“快, 快把她弄进来。”琳琅让燕八把那个少女抬进她的马车。
璃儿醒了过来, 眼泪汪汪的瞧着,脸色惨白, 满眼绝望。
“她……她命苦, 已经不成了,公主就不要……”璃儿想说不要弄脏了马车, 结果痛哭失声。
“不会死,你别哭。”琳琅把手放在少女的胸膛。
她的手跟华祝薇的一样, 虽然抹在伤口上, 竟然都没有沾到半点血迹, 似乎冥冥中有肉眼看不见的东西,隔绝了它和鲜血。

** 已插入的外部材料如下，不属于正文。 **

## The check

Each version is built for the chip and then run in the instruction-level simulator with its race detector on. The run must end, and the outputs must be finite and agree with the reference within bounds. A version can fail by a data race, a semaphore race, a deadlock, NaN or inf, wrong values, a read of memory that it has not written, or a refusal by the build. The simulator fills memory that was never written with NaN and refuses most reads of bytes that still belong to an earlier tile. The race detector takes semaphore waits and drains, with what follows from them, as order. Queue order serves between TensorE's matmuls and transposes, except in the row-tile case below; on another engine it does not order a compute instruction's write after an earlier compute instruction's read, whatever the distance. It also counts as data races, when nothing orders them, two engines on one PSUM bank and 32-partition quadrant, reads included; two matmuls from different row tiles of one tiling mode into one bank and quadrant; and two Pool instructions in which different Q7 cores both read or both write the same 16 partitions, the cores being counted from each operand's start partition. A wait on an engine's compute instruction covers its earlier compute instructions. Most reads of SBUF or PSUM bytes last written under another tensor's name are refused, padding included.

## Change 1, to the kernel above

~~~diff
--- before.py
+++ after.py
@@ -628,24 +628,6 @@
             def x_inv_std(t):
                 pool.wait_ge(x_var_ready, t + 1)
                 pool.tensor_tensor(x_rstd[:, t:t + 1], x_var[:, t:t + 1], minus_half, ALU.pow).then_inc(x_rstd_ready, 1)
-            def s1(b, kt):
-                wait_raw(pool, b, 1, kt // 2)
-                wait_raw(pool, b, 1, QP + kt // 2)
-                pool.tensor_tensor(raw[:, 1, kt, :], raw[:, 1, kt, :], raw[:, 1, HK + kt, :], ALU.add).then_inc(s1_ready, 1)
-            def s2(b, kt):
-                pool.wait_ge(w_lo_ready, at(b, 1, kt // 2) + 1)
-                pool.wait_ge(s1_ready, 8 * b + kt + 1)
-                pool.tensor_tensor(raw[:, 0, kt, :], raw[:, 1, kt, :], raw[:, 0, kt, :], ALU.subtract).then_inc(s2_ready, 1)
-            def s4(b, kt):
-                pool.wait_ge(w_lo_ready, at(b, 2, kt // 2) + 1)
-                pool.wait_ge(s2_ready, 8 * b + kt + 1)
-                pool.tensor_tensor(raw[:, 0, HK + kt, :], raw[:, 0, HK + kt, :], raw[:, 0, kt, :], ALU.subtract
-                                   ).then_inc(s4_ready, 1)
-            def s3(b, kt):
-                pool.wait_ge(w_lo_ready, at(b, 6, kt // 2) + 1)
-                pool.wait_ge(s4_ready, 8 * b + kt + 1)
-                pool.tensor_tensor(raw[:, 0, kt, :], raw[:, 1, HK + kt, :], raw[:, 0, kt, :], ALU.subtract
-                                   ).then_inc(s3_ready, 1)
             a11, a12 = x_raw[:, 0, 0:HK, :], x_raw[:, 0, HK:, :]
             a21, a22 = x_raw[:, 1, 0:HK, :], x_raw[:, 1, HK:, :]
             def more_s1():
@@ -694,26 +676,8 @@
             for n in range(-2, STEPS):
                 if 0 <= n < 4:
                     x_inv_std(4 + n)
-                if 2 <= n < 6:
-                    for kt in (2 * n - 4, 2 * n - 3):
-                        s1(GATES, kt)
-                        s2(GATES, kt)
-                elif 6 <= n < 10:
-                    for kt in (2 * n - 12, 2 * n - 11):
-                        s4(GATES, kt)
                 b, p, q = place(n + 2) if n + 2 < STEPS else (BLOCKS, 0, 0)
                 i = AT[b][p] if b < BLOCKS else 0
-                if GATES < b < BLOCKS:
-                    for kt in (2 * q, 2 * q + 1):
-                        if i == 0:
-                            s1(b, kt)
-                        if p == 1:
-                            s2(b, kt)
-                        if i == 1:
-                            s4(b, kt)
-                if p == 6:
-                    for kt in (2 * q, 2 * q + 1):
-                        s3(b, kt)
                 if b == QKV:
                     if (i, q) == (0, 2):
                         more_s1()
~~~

只不过, 华祝薇的双手存在是为了杀人, 而她的, 却是为了救人。
如注的血流在她手下慢慢减缓了。璃儿眼睛瞪得大大的, 忘了哭泣, 只有未及止住的泪珠,愣愣的从眼眶里滚下来。
“起驾,不要停留。”琳琅下令。
等华祝薇回过神来, 发现尸体不见了,不知道又会弄出什么幺蛾子。
少女伤口的血终于完全止住了。华祝薇盛怒之下, 随意出手, 幸而没有伤到内脏。但这样的伤, 流血不能止, 定然就是个死。谁能想到,就这么轻易的在二殿下手里止了血。
只是失血有点多,这点血琳琅却是还没想到怎么给她补回去,所以少女还是晕迷不醒着。
璃儿平静下来,眼睛红红的瞧着那个开始收拢的创口,不时偷偷瞄着琳琅。
“璃儿,你为什么这么紧张她,你认识么?”琳琅忍不住问。
璃儿张口欲说,眼泪就要掉下来。
“唉,你别哭,你要是还哭,就不要说了。”
“是,公主,奴婢,只是……好感激!”璃儿擦着眼睛,“她是奴婢的妹妹……因为从小长得跟公主有点像。”
她停住了,打量了一下琳琅的表情,才低声的说下去道:“后来让带走了,说是要当公主的替身,可是三年前她就失踪了,奴婢以为……再也见不到她了,没想到……”
她的眼睛里忽然露出刻骨的仇恨,但一闪即逝。
她低声道:“这次要不是公主,她,她就……”
我的替身啊……
琳琅这才恍然大悟了。等自己开了窍后,才觉察到璃儿这妹子对自己有种凌驾主仆之上的感情,只是让她的意志死死克制住了,但她很确定,如果她遇险,璃儿这妹子绝对会挡在她面前替她死的。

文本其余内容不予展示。